Guilloteau Clément, Mamalakis Antonios, Vulis Lawrence, Le Phong V V, Georgiou Tryphon T, Foufoula-Georgiou Efi
Department of Civil and Environmental Engineering, University of California Irvine, Irvine, California.
Faculty of Hydrology Meteorology and Oceanography, Vietnam National University, Hanoi, Vietnam.
J Clim. 2021 Jan 1;34(2):715-736. doi: 10.1175/jcli-d-20-0266.1. Epub 2020 Dec 23.

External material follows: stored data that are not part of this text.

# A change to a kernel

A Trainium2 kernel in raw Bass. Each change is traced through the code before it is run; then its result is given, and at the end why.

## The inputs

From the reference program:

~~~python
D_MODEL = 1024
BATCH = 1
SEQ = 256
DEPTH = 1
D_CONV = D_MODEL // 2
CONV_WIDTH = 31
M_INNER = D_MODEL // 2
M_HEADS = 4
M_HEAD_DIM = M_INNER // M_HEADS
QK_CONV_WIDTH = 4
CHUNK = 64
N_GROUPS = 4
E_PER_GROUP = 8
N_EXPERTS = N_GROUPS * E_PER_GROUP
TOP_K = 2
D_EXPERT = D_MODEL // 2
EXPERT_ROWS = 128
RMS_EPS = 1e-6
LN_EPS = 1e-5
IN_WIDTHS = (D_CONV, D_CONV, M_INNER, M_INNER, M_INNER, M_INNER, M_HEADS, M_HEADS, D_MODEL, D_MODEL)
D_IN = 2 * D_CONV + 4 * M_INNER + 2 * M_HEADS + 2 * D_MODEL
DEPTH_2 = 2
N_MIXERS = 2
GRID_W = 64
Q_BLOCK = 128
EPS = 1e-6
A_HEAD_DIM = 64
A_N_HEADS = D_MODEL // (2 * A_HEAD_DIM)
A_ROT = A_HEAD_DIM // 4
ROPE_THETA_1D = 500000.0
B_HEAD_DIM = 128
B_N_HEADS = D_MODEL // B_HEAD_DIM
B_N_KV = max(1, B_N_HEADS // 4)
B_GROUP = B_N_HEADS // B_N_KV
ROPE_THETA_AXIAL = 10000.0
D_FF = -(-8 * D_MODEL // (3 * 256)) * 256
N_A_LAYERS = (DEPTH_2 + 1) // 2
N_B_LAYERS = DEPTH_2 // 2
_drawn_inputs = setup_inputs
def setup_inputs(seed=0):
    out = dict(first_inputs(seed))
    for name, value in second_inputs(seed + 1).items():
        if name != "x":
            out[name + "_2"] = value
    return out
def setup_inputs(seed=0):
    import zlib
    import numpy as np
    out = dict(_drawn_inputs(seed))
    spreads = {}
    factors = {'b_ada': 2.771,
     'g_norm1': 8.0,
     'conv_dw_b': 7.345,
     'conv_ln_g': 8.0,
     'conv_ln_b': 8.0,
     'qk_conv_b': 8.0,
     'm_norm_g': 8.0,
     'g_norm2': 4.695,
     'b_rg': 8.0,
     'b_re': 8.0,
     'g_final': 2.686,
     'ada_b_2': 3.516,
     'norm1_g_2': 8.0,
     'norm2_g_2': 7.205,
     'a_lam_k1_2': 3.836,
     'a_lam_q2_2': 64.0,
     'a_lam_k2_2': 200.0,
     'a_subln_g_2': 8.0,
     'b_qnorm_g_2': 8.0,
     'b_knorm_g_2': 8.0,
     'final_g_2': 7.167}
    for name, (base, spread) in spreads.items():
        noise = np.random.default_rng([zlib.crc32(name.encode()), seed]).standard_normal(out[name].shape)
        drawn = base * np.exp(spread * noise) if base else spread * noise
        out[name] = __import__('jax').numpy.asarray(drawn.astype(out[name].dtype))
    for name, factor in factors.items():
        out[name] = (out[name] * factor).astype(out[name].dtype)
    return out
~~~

Spectral PCA (sPCA), in contrast to classical PCA, offers the advantage of identifying organized spatiotemporal patterns within specific frequency bands and extracting dynamical modes. However, the unavoidable trade-off between frequency resolution and robustness of the PCs leads to high sensitivity to noise and overfitting, which limits the interpretation of the sPCA results. We propose herein a simple nonparametric implementation of sPCA using the continuous analytic Morlet wavelet as a robust estimator of the cross-spectral matrices with good frequency resolution. To improve the interpretability of the results, especially when several modes of similar amplitude exist within the same frequency band, we propose a rotation of the complex-valued eigenvectors to optimize their spatial regularity (smoothness). The developed method, called rotated spectral PCA (rsPCA), is tested on synthetic data simulating propagating waves and shows impressive performance even with high levels of noise in the data. Applied to global historical geopotential height (GPH) and sea surface temperature (SST) daily time series, the method accurately captures patterns of atmospheric Rossby waves at high frequencies (3-60-day periods) in both GPH and SST and El Niño-Southern Oscillation (ENSO) at low frequencies (2-7-yr periodicity) in SST. At high frequencies the rsPCA successfully unmixes the identified waves, revealing spatially coherent patterns with robust propagation dynamics.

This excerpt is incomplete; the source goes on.